¹H NMR spectra were recorded on an INOVA 400 MHz nuclear magnetic resonance spectrometer using CDCl₃ as a solvent and tetramethylsilane (TMS) as an internal standard. Transmission Electron Microscopy (TEM) was performed using TecnaiG220 with an acceleration voltage of 200 kV. Infrared spectroscopic analysis was measured by a KBr pellet using Nicolet 1300. Thermal Analysis (TGA) using the SDT 2960 and the heating rate was 10 °C min⁻¹ under N₂ atmosphere. Raman spectroscopy was recorded by HR800. The molecular weight (M_n,GPC) and molecular weight distribution (M_w/M_n) of the resultant polymers were determined using a Waters 1515 gel permeation chromatography (GPC) equipped with refractive index detector (Waters 2414), using HR1, HR2 and HR3 columns (7.8 × 300 mm) with measurable molecular weights ranging from 10² to 5 × 10⁵ g mol⁻¹. THF was employed as the eluent at a flow rate of 1.0 mL min⁻¹ and 30 °C. GPC samples were injected using a Waters 717 plus autosampler. The grafting PS molecular weights were calibrated with PS standards and grafting PMMA were calibrated with PMMA standards, respectively.

3. Results and discussion

3.1. Immobilization of initiator MWCNTs-Br

The route of immobilization of initiator MWCNTs-Br is shown in Scheme 1. Firstly, carboxyl groups are attached to the surface of MWCNTs by acidification with nitric acid. Secondly, carboxyl groups reacts with thionyl chloride and converted to acid chloride groups and then converted to hydroxy esters by reaction with ethylene glycol. Finally, after the reaction with acyl bromide, initiating group 2-bromoisobutyrate is immobilized on the surface of the MWCNTs. In our experiments, the filtration and washing procedure is necessary in each step. Small molecules adsorbed on MWCNTs must be completely removed to ensure the purity of MWCNTs-Br.

Scheme 1 Schematic diagram illustrating the process for the immobilization of ATRP initiators on MWCNTs.

Fourier transform infrared (FT-IR) spectroscopy is used to characterize the immobilization of ATRP initiator on MWCNTs. The results are shown in Fig. 1a–d. MWCNTs-OH (c), a product of ethylene glycol grafting on MWCNTs, has an obvious C=O peak at 1730 cm⁻¹. As for MWNCTs-Br (d), the product of MWCNTs-OH reacts with 2-bromoisobutyryl bromide, its intensity of C=O peak is increased, which indicates the initiator was immobilized on the surface of MWCNTs.

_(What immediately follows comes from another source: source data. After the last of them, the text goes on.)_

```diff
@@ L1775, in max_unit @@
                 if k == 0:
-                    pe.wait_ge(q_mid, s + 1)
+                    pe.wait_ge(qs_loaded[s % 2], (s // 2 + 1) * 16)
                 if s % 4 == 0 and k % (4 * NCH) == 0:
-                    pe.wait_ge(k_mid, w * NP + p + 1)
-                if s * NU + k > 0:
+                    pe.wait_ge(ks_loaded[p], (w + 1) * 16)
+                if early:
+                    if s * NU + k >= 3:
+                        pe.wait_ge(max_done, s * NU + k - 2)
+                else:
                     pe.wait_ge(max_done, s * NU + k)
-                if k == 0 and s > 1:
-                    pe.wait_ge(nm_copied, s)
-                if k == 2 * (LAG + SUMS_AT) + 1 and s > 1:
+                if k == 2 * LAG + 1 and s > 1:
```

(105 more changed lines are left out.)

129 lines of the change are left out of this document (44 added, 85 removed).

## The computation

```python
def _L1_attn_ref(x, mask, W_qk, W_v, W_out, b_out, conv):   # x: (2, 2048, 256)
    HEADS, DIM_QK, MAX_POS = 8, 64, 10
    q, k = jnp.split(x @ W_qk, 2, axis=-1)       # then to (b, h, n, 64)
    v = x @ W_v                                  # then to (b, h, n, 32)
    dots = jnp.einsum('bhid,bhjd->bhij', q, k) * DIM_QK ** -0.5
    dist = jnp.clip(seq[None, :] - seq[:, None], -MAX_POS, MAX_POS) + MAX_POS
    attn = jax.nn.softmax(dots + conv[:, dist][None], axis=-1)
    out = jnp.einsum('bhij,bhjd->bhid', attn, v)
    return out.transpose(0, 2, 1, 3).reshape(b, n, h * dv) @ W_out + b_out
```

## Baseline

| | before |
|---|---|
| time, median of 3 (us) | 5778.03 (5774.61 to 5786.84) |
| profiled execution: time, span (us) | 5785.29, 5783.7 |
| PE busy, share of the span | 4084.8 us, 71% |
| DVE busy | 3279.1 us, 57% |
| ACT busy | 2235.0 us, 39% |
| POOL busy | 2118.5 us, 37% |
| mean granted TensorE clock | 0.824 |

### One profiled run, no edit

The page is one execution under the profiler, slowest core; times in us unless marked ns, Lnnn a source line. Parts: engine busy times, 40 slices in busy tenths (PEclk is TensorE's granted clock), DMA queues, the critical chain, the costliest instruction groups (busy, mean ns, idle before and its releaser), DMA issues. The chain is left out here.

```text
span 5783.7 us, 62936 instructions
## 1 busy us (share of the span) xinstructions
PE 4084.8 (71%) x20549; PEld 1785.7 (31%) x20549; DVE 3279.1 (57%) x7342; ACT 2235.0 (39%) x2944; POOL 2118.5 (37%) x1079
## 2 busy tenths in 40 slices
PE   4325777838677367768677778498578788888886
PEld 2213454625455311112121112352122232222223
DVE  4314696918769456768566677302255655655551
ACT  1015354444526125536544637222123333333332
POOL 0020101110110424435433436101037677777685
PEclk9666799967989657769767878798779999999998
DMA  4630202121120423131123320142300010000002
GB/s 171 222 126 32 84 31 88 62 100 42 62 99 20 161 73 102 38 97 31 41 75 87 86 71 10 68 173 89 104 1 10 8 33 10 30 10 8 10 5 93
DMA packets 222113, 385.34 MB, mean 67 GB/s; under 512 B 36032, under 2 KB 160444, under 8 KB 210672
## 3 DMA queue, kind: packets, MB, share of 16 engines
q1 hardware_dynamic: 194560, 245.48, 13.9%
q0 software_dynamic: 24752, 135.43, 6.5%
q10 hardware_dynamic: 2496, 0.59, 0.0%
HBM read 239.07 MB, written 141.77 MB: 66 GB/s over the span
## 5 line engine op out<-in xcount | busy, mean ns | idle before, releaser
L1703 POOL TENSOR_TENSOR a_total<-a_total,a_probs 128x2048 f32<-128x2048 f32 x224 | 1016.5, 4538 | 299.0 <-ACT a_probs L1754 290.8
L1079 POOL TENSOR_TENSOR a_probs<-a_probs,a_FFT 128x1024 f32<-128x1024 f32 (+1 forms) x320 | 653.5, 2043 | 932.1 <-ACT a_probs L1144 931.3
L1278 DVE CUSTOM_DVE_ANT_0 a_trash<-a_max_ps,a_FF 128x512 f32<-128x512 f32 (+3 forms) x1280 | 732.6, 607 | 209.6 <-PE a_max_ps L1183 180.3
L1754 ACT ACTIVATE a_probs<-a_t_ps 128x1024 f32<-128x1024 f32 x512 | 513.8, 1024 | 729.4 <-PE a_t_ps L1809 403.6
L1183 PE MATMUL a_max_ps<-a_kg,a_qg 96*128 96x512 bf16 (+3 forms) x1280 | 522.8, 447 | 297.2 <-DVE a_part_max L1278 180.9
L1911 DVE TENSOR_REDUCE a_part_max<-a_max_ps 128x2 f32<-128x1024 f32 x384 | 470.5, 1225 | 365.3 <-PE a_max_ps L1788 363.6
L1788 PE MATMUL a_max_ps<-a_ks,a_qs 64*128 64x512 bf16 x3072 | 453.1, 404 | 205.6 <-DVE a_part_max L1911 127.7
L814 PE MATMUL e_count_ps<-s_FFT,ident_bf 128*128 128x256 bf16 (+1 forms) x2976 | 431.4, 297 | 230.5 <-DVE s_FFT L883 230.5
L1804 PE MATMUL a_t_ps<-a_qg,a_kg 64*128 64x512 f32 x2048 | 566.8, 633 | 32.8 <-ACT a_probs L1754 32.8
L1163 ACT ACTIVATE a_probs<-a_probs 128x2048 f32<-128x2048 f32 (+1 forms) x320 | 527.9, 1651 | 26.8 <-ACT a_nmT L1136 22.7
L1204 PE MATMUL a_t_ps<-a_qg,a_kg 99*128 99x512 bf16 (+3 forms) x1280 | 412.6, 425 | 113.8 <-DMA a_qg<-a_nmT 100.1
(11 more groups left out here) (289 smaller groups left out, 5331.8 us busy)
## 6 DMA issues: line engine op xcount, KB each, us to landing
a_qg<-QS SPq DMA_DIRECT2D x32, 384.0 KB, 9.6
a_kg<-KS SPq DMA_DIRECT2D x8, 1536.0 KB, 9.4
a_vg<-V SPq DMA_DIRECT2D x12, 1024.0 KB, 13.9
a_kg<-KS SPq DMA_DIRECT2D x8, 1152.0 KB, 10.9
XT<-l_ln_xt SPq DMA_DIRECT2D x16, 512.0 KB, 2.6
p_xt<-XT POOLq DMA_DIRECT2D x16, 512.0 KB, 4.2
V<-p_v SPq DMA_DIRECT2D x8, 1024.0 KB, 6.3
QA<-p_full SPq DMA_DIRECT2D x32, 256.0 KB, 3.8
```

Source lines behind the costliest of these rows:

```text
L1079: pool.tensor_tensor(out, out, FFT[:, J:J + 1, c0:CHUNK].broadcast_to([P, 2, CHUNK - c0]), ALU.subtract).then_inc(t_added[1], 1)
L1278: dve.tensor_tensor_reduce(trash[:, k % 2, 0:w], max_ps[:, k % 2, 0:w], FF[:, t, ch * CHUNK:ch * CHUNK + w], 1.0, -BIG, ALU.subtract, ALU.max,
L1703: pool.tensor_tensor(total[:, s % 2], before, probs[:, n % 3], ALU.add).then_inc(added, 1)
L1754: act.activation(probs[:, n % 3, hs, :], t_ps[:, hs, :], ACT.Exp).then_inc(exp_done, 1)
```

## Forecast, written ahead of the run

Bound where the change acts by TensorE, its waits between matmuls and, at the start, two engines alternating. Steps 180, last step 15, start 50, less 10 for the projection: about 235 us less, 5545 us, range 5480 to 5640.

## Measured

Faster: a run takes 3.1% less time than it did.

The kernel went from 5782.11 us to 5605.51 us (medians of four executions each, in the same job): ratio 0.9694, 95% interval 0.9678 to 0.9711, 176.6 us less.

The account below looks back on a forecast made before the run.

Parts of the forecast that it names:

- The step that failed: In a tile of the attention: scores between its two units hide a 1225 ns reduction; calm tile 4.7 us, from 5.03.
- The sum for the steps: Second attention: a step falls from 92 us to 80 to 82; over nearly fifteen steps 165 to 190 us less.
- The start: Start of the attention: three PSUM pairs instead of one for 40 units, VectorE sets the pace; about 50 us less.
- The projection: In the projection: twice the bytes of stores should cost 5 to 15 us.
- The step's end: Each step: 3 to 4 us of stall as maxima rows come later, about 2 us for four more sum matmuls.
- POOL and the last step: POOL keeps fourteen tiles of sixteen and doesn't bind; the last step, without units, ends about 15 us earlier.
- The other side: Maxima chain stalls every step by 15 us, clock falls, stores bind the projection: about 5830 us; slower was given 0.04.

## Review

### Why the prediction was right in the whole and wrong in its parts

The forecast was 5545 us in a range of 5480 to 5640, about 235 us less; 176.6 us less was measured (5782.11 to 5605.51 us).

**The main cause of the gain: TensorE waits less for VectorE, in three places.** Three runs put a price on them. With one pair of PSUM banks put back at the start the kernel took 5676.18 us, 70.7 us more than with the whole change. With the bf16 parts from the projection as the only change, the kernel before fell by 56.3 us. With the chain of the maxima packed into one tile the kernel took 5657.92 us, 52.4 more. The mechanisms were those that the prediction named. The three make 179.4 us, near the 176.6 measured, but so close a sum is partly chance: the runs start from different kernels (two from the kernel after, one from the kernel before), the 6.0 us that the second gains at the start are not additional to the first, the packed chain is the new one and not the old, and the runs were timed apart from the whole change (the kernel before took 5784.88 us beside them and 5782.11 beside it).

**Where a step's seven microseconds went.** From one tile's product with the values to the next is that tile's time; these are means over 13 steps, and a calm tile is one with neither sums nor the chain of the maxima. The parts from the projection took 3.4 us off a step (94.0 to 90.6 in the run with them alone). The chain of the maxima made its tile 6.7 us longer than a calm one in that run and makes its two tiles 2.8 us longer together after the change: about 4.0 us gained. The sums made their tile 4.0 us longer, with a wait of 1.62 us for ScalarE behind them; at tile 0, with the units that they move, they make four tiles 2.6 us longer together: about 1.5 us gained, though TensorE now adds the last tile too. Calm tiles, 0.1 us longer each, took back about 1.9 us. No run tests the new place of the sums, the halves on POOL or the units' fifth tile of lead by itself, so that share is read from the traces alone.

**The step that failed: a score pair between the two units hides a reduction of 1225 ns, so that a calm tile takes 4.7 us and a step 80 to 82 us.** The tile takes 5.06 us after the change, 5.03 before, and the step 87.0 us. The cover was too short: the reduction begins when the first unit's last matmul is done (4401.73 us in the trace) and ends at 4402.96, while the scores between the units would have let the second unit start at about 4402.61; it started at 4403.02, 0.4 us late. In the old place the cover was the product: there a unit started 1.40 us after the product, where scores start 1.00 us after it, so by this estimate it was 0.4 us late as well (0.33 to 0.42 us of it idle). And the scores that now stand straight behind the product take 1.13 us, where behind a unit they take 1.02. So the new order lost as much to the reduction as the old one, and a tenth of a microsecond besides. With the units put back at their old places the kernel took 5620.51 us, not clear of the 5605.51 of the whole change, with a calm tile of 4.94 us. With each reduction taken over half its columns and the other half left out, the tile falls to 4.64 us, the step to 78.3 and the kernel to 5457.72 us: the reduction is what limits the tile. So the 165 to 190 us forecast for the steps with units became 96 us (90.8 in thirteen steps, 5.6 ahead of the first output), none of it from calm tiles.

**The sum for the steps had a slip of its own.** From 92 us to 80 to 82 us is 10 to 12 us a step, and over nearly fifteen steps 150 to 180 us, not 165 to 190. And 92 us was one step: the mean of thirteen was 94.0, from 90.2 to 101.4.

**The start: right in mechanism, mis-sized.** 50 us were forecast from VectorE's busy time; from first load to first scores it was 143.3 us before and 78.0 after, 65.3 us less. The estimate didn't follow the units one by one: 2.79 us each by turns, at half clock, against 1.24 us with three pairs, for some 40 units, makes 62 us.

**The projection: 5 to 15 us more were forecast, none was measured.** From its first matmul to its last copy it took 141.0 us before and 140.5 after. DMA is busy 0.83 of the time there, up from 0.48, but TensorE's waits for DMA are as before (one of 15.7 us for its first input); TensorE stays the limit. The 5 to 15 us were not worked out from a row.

Fig. 1 FT-IR spectra of (a) original MWCNTs, (b) MWCNTs-COOH, (c) MWCNTs-OH, (d) MWCNTs-Br, (e) MWCNTs@PS, (f) MWCNTs@PMMA and (g) MWCNTs@P(PEGMA).

In the synthesis of MWCNTs-Br, MWCNTs dispersion has undergone great changes. As is shown in Fig. 2, MWCNTs cannot be well dispersed in any solvents we used (Fig. 2A). After acidification, the MWCNTs-COOH can partially disperse in water and gathered at the interface between CHCl₃ and H₂O (Fig. 2B). MWCNTs-OH showed better dispersibility than MWCNTs-COOH in water and organic solvents (Fig. 2C). However, MWCNTs-Br shows very poor dispersibility in water, and relatively good dispersibility in organic solvents (Fig. 2D). This is mainly due to the good hydrophilicity of hydroxyl and carboxyl groups on the surface of MWCNTs while 2-bromo isobutyrate has poor hydrophilicity.

Fig. 2 Photos of original MWCNTs (A) dispersed in CHCl₃, MWCNTs-COOH (B), MWCNTs-OH (C) and MWCNTs-Br (D) dispersed in CHCl₃/H₂O mixture.

3.2. Surface-initiated AGET ATRP

To illustrate the versatility of iron-catalyzed AGET ATRP in surface modification, we select three typical monomers, St, MMA and PEGMA, which were initiated on the surfaces of MWCNTs-Br. In order to remove the homopolymer in the product, all samples were extracted by THF. As is shown in Fig. 1e–g, the characteristic peaks in PS (695 cm⁻¹, 755 cm⁻¹, 1495 cm⁻¹ and 1600 cm⁻¹),²⁰ PMMA (1380 cm⁻¹ and 1730 cm⁻¹)²¹ and P(PEGMA) (1100 cm⁻¹ and 1730 cm⁻¹)²² are obvious, which means grafting polymers MWCNTs@PS, MWCNTs@PMMA and MWCNTs@P(PEGMA) are obtained.

In addition, considering that the methacrylates polymers cannot be perfectly hydrolyzed from the MWCNTs, we selected MWCNTs@PS as the grafting polymers for the characterization of molecular weights; namely, the grafting PS polymers were obtained by hydrolysis of MWCNTs@PS. The polymerization conditions and the results are shown in Table 1. As the weight ratio (R₁) of styrene to MWCNTs-Br gradually increases, the number average molecular weight of grafted PS (M_n,GPC) increases, indicating the molecular weight of PS grafted onto the surface of MWCNTs can be controlled by adjusting the feed ratio of monomer to initiator via iron-mediated AGET ATRP. At the same time, the resultant molecular weight distribution of grafting PS is relatively broad (M_w/M_n ∼ 2.0) but narrower than that reported in the literatures (M_w/M_n ∼ 3.0).³ The broad M_w/M_n values may be due to the following facts: MWCNTs are not uniform and even small amount of single-walled carbon nanotubes may exist, resulting in different surface conditions of MWCNTs. Even on the same MWCNTs, the wider molecular weight distribution can be caused by the different density of immobilized initiators due to different distributions of defects and different degrees of oxidation.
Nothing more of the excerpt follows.